Work to be completed: Among the entries below, find all lines that include "last" and copy them.

Data for this task:
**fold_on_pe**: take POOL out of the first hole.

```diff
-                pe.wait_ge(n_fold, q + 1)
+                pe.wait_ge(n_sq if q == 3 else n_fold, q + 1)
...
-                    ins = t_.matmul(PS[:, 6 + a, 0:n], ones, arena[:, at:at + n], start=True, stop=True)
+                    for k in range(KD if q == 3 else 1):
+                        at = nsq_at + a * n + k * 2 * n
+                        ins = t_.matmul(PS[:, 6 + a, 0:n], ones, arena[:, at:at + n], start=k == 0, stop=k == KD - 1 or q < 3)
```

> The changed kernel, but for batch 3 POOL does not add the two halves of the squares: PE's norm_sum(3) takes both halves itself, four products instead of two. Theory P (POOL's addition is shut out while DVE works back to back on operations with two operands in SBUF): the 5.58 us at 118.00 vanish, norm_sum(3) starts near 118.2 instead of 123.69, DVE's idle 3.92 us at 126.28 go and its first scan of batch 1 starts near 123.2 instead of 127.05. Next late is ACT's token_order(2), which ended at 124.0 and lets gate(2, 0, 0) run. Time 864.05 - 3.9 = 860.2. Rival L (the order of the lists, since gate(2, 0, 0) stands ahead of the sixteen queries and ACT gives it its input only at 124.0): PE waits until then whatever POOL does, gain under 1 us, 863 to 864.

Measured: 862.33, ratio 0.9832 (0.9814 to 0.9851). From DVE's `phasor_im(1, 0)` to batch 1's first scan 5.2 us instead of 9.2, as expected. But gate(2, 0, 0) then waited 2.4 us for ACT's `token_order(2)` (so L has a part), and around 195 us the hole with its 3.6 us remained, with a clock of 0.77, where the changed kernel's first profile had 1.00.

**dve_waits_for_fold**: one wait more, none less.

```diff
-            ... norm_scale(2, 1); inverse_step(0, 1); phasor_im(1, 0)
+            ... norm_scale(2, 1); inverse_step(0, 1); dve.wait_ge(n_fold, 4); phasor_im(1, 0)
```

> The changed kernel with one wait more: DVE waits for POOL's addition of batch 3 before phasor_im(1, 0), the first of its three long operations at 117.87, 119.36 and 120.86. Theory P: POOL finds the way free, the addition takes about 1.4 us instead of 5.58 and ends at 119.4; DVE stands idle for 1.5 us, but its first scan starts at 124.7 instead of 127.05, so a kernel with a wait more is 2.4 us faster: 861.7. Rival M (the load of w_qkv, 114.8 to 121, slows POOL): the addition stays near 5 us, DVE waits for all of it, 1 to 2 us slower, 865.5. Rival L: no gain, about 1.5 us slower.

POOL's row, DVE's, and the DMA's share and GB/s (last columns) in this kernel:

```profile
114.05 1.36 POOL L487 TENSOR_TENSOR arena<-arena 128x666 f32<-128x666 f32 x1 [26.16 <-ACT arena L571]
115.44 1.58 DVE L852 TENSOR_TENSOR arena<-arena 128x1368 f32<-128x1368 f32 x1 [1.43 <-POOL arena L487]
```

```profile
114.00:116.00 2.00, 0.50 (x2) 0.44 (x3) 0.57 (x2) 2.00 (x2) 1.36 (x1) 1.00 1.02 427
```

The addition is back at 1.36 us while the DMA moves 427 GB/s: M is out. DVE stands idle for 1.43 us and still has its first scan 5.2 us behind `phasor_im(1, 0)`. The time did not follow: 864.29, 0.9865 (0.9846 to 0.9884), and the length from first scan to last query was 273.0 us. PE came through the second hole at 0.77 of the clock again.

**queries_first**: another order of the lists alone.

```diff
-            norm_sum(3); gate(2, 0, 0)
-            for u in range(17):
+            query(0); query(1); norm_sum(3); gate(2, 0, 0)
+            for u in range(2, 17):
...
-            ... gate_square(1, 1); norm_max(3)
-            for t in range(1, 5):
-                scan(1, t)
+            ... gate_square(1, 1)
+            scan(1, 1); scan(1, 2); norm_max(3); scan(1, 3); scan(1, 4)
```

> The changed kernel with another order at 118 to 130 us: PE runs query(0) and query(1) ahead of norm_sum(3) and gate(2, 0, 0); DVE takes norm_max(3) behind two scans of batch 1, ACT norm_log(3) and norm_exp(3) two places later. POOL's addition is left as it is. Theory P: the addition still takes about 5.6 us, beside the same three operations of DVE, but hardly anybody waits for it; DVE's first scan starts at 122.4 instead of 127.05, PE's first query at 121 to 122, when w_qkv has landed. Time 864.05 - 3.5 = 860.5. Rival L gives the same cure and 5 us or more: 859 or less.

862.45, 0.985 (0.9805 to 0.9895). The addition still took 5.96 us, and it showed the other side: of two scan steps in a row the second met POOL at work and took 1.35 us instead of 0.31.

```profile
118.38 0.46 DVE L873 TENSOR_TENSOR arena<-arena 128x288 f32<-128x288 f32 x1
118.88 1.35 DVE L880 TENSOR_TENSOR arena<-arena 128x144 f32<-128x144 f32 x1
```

Written answer:
POOL's row, DVE's, and the DMA's share and GB/s (last columns) in this kernel:
The addition is back at 1.36 us while the DMA moves 427 GB/s: M is out. DVE stands idle for 1.43 us and still has its first scan 5.2 us behind `phasor_im(1, 0)`. The time did not follow: 864.29, 0.9865 (0.9846 to 0.9884), and the length from first scan to last query was 273.0 us. PE came through the second hole at 0.77 of the clock again.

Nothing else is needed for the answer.